Menudo maricón se ha vuelto el mundo. Extraño la época en la que los rufianes se daban a respetar. Ni siquiera fue en mi época (para que luego no digan que creo que todo lo mejor ocurrió en mi tiempo), sino unas generaciones atrás, en la época de mi hermano y primos mayores, cuando los bravucones todavía eran sujetos que conocían bien su oficio, es decir, estaban concientes de las consecuencias que traerían sus actos y, por ende, eran meticulosos a la hora de realizar sus fechorías y maldades.

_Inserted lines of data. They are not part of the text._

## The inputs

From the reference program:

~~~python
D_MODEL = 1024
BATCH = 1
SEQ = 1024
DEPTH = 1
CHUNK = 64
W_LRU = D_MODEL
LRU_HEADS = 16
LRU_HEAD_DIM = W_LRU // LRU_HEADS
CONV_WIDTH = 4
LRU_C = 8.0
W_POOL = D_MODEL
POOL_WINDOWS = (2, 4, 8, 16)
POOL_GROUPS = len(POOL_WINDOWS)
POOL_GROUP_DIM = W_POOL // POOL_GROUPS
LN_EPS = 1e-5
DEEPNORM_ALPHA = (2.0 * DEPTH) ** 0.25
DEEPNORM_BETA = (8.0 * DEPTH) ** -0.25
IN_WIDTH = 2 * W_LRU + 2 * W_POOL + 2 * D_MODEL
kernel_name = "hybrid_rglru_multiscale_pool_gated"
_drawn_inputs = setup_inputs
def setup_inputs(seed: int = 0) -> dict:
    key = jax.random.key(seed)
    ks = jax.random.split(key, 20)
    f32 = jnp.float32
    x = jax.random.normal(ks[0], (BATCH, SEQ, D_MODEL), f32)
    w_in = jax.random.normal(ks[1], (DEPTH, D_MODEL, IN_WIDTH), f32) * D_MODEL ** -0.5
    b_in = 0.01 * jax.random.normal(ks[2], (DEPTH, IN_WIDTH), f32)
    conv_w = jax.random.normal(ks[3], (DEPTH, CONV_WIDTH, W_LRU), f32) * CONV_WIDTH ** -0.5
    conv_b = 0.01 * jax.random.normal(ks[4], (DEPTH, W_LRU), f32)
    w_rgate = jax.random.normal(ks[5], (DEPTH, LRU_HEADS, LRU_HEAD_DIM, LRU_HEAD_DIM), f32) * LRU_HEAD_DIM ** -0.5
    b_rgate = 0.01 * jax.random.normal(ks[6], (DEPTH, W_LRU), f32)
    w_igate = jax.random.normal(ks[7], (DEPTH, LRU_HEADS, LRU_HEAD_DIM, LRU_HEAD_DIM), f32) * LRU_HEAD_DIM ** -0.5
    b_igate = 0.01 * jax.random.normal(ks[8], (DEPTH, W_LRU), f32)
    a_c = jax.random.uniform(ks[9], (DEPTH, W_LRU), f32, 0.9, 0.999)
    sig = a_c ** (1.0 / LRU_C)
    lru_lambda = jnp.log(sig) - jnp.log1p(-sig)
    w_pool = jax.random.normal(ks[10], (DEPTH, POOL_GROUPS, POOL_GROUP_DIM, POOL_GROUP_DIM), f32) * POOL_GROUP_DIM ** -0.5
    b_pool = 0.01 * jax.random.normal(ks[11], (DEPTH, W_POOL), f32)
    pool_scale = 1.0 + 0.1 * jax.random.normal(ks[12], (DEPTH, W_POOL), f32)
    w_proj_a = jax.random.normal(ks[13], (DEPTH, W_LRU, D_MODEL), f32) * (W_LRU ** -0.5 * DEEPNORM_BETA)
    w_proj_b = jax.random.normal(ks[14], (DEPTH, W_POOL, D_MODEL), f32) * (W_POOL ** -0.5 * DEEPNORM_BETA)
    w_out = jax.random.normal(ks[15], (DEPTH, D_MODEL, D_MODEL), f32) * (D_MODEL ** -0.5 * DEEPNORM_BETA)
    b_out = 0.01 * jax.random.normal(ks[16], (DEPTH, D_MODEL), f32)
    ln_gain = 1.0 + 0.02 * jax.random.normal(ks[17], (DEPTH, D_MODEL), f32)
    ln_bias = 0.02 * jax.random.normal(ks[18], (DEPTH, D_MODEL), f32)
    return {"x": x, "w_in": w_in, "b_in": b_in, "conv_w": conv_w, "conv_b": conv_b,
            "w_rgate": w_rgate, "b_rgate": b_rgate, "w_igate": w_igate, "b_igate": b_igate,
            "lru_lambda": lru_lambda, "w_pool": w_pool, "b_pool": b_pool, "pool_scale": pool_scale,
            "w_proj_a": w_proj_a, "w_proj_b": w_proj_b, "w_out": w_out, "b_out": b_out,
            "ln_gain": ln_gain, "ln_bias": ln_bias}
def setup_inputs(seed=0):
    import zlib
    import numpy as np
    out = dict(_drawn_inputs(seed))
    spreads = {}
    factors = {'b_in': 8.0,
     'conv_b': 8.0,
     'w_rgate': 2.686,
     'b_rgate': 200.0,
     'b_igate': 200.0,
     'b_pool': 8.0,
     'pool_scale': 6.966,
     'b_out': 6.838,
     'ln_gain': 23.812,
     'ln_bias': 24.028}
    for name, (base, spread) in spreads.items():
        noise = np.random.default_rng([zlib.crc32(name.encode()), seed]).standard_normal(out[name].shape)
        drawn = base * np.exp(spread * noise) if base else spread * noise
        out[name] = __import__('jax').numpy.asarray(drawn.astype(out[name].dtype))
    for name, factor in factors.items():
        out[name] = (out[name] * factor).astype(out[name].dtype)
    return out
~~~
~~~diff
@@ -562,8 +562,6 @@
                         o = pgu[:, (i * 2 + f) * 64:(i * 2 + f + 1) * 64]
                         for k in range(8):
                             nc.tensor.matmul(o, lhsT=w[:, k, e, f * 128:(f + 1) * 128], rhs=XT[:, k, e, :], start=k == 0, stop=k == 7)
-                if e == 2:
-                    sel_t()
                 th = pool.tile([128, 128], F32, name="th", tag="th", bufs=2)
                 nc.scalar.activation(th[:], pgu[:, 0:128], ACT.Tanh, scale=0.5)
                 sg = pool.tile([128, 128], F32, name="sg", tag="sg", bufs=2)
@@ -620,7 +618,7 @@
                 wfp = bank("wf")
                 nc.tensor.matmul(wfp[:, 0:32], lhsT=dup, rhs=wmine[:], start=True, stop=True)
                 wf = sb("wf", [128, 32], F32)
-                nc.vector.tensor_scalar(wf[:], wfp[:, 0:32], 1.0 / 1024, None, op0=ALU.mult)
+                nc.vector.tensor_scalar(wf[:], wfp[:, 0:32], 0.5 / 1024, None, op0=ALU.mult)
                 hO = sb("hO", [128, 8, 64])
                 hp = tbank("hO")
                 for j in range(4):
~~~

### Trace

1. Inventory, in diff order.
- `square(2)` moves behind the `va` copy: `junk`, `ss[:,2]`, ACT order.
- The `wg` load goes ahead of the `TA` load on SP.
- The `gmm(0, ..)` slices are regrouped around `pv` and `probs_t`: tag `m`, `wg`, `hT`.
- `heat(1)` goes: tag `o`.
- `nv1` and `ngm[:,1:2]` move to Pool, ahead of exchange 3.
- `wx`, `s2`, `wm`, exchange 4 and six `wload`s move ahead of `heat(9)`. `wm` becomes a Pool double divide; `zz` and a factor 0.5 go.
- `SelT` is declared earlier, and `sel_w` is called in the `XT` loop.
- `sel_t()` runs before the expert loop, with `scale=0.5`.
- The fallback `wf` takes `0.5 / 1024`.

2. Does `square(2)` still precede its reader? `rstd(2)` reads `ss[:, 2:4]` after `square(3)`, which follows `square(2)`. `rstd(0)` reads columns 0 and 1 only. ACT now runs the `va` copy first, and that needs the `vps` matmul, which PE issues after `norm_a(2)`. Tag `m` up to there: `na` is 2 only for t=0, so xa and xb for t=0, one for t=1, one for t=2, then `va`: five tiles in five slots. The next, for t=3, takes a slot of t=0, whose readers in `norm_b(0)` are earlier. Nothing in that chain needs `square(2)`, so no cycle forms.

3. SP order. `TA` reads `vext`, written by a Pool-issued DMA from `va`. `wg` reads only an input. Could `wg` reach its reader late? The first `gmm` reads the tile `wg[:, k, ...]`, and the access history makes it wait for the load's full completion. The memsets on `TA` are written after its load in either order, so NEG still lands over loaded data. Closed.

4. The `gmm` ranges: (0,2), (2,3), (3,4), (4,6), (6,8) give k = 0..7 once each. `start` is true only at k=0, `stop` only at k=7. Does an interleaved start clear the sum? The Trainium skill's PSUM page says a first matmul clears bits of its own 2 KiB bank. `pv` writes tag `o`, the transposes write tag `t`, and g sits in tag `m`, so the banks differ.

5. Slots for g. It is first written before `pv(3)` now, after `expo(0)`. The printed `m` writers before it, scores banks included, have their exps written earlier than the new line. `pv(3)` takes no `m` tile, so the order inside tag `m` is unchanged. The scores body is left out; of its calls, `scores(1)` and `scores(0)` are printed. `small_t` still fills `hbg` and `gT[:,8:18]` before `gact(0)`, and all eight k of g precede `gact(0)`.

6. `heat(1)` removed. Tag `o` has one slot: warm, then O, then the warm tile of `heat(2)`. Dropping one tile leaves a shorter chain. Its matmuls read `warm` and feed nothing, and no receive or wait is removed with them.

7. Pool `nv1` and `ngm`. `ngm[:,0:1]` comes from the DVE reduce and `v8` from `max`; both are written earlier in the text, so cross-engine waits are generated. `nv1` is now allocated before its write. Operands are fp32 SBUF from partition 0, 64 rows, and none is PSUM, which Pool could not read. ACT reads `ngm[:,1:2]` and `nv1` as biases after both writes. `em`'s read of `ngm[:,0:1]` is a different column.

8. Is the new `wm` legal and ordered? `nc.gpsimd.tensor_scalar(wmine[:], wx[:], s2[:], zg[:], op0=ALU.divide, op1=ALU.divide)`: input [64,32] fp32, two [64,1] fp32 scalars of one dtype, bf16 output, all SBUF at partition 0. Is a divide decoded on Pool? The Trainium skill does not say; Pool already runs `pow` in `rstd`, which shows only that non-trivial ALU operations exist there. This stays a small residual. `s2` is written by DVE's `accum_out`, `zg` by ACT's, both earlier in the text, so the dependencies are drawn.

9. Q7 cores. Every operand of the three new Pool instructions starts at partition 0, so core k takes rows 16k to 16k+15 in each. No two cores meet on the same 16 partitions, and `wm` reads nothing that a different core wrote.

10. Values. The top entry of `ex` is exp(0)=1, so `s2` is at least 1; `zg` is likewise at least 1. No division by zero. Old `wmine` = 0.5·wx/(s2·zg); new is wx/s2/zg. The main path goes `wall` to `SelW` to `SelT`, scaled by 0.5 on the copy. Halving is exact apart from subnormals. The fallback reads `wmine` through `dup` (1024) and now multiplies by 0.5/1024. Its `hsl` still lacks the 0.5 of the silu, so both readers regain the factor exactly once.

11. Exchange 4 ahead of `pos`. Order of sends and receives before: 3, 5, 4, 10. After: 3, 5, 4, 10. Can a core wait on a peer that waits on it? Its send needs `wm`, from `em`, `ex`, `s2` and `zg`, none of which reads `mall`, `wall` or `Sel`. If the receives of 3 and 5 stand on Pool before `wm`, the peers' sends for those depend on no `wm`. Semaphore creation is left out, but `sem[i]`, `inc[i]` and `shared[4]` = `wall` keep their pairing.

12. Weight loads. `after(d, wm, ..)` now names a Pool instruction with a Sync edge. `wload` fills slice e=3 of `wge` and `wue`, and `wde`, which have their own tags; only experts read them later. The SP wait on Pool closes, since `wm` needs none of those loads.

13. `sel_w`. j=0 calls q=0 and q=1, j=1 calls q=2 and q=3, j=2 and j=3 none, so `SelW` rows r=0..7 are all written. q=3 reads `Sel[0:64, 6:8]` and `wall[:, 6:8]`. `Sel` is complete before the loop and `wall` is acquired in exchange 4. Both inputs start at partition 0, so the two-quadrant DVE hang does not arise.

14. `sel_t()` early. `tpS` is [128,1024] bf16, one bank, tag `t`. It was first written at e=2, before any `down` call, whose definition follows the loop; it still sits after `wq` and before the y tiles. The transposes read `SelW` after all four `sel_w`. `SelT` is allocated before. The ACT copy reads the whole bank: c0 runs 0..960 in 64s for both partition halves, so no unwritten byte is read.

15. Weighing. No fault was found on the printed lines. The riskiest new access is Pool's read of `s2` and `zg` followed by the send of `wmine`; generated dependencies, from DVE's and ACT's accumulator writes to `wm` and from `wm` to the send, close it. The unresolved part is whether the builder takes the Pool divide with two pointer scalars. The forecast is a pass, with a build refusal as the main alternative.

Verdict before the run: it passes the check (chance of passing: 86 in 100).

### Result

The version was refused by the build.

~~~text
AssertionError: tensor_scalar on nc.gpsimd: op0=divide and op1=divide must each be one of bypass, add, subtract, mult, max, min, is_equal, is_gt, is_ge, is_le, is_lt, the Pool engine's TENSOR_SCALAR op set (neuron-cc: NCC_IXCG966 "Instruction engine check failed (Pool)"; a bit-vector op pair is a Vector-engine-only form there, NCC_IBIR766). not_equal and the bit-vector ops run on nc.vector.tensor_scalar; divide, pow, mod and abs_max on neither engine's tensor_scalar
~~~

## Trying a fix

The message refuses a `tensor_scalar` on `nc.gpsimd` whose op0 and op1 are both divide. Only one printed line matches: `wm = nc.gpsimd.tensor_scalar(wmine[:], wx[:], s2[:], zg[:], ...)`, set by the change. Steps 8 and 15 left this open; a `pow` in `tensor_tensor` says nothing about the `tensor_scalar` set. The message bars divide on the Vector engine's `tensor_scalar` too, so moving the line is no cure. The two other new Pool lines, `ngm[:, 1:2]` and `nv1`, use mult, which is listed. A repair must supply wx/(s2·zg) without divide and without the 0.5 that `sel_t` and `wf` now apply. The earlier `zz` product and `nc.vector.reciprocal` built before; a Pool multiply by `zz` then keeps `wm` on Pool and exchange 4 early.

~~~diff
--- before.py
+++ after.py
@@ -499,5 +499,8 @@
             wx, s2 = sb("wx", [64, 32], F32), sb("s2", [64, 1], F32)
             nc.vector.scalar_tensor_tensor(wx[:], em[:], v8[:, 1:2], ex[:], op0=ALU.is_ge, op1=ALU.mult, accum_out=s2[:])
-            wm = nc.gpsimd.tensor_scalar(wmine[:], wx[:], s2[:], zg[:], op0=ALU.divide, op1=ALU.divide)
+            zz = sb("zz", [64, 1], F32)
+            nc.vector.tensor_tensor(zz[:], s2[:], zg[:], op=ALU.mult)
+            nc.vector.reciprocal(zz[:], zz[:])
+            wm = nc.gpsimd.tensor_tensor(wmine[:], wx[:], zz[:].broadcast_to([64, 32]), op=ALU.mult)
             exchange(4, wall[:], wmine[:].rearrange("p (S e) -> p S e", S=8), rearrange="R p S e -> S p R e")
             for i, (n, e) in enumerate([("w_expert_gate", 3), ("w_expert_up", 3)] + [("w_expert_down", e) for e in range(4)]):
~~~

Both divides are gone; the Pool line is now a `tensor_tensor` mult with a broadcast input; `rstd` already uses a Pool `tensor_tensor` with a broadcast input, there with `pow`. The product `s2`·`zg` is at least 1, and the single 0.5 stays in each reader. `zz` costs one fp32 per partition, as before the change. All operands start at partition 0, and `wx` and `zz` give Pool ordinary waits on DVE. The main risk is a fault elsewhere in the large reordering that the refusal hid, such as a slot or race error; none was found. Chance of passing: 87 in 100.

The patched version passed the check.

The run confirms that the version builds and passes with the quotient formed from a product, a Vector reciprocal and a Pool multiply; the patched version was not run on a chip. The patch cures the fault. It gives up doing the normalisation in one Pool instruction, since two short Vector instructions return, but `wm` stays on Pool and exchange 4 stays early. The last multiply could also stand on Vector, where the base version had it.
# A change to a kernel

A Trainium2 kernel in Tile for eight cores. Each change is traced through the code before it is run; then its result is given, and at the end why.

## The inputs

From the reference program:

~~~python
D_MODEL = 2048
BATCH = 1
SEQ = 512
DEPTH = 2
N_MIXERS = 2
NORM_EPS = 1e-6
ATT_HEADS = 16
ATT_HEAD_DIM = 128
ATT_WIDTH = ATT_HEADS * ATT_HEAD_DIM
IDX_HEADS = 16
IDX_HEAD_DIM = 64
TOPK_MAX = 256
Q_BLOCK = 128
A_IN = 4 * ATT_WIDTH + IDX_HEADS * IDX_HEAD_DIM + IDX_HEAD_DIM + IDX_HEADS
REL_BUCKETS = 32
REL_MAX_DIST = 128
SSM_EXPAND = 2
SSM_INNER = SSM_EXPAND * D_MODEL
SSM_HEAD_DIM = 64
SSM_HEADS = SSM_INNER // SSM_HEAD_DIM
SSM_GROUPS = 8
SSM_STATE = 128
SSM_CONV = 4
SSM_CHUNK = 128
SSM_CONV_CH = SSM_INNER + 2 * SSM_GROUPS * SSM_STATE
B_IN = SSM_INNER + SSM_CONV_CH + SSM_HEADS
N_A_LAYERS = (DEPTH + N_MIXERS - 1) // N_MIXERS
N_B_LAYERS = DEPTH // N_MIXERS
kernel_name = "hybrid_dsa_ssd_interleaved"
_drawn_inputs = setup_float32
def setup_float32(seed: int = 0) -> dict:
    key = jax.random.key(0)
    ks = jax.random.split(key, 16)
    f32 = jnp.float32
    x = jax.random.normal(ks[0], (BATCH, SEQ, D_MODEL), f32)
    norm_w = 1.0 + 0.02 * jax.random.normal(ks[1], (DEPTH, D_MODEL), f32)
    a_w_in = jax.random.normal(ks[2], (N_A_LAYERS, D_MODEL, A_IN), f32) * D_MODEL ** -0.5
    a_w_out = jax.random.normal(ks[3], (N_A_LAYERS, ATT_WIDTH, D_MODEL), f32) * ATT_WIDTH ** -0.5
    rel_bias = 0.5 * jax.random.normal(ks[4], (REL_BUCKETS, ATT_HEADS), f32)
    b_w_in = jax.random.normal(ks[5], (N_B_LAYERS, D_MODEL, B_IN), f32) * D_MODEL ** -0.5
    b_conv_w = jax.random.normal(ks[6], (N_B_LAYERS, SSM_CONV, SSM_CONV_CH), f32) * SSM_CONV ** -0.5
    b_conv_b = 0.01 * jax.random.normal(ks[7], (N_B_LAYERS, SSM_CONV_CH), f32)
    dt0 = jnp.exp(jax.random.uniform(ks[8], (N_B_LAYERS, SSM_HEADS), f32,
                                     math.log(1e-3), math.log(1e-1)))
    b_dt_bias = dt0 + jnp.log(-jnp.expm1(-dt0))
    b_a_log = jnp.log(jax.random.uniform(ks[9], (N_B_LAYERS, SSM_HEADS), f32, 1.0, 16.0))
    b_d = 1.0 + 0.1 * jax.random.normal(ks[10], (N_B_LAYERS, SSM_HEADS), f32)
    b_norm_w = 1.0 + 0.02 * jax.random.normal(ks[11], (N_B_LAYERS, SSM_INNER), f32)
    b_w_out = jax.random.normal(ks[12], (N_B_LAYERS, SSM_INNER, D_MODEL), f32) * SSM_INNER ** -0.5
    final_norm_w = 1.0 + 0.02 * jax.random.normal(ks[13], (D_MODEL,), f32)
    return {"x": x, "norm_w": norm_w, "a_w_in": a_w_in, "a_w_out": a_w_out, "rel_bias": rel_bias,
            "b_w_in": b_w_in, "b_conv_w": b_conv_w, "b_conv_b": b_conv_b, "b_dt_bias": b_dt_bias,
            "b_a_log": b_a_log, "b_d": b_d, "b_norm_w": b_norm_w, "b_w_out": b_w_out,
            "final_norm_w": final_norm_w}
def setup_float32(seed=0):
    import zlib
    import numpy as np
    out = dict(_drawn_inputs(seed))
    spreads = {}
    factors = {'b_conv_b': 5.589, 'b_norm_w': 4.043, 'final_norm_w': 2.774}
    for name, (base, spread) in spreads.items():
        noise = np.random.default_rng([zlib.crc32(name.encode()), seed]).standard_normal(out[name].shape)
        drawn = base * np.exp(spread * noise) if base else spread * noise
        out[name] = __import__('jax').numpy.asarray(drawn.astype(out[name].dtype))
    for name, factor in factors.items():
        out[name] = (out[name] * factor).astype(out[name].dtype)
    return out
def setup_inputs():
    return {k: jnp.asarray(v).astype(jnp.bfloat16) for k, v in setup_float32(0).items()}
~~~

Mi hermano y mis primos estudiaron en una escuela laica, particular y sólo para varones; la escuela más antigua de la ciudad de Mérida, y por añadidura, la escuela con más historias e historia del sureste. Yo en cambio estudié en una escuela recién fundada, católica, particular y sólo para varones ricos (muy maricona si me permiten la acotación). Mi escuela jamás me pareció interesante. Todo lo que hacían los sacerdotes y las misses era decirnos que Dios era lo máximo y que debíamos ser buenos y más ganadores que los ganadores y acaudalados de nuestros padres para que Dios y el Papa de Roma estuvieran orgullosos de nosotros. En cambio, todo lo contrario ocurría en el colegio de mi hermano y mis primos, donde más que estudiar en una escuela parecía que asistían todos los días a una cárcel: robos de exámenes, fugas masivas del colegio, amotinamientos, golpes a la hora del recreo, graffitis obscenos en pupitres, bancas y paredes de los baños y una que otra explosión de retrete. En esa escuela-reclusorio también se impartían clases, y de muy alto nivel, no vaya usted a pensar que no, y el encargado del orden era un señor gordo y barbado, amante de la literatura y de la mitología griega, que además de educar a los niños también era el verdugo de los rufianes cuyos planes delictivos eran descubiertos. Los castigos variaban en intensidad según la diablura cometida, y sobra decir que los castigos eran físicos (usen su imaginación).
A mi primo Mauricio aún le brillan los ojos cuando se remonta a aquellos días. Les relataría con gran placer alguna de sus miles de anécdotas si el espacio de esta columna me lo permitiera, pero como no es así, sólo les voy a contar el diálogo final que sostuvo con sus amigos antes de que el retrete del baño volara en mil pedazos.
- ¿Y si nos descubre el prefecto?
- Pues qué más. Estamos adentro.
Traducción: expulsados sin derecho a llanto.
Les digo, esa fue la última generación de chicos malos de verdad. De rigor. De oficio. Chicos descarriados que vivían pisando a fondo el acelerador y sin póliza de seguro. Seguros de sí mismos y de las consecuencias de sus actos. Sujetos que a la hora del recuento de los daños sacaban de la chistera una historia inverosímil de su inocencia, y de no morder el anzuelo el prefecto, los papás, el gendarme o la autoridad que fuese, asentían con la cabeza y se resignaban al peor de los castigos, fuese la expulsión irrevocable y definitiva de la escuela y/o casa o al confinamiento una buena temporada a la sombra.
Repito, el mundo se ha vuelto un maricón. Y no es que este escrito haya sido una oda a los irresponsables de antaño, no, es sólo que los malos de mi generación y de las generaciones posteriores, antes de realizar alguna triquiñuela dicen lo siguiente:
- ¿Y si nos descubre el prefecto?
- Pues que más. No pasa nada.
Traducción: papá y mamá lo solucionan.
Y si no lo creen, vean cómo se pavonea libre como un ave el hijo del secretario de Seguridad Pública de Mérida luego de cegar un par de jóvenes vidas humanas por conducir a exceso de velocidad en estado de ……………………. (llene los puntos suspensivos con las drogas de su preferencia, a fin de cuentas en Mérida no hay reactivos pero sí mucha imaginación e impunidad).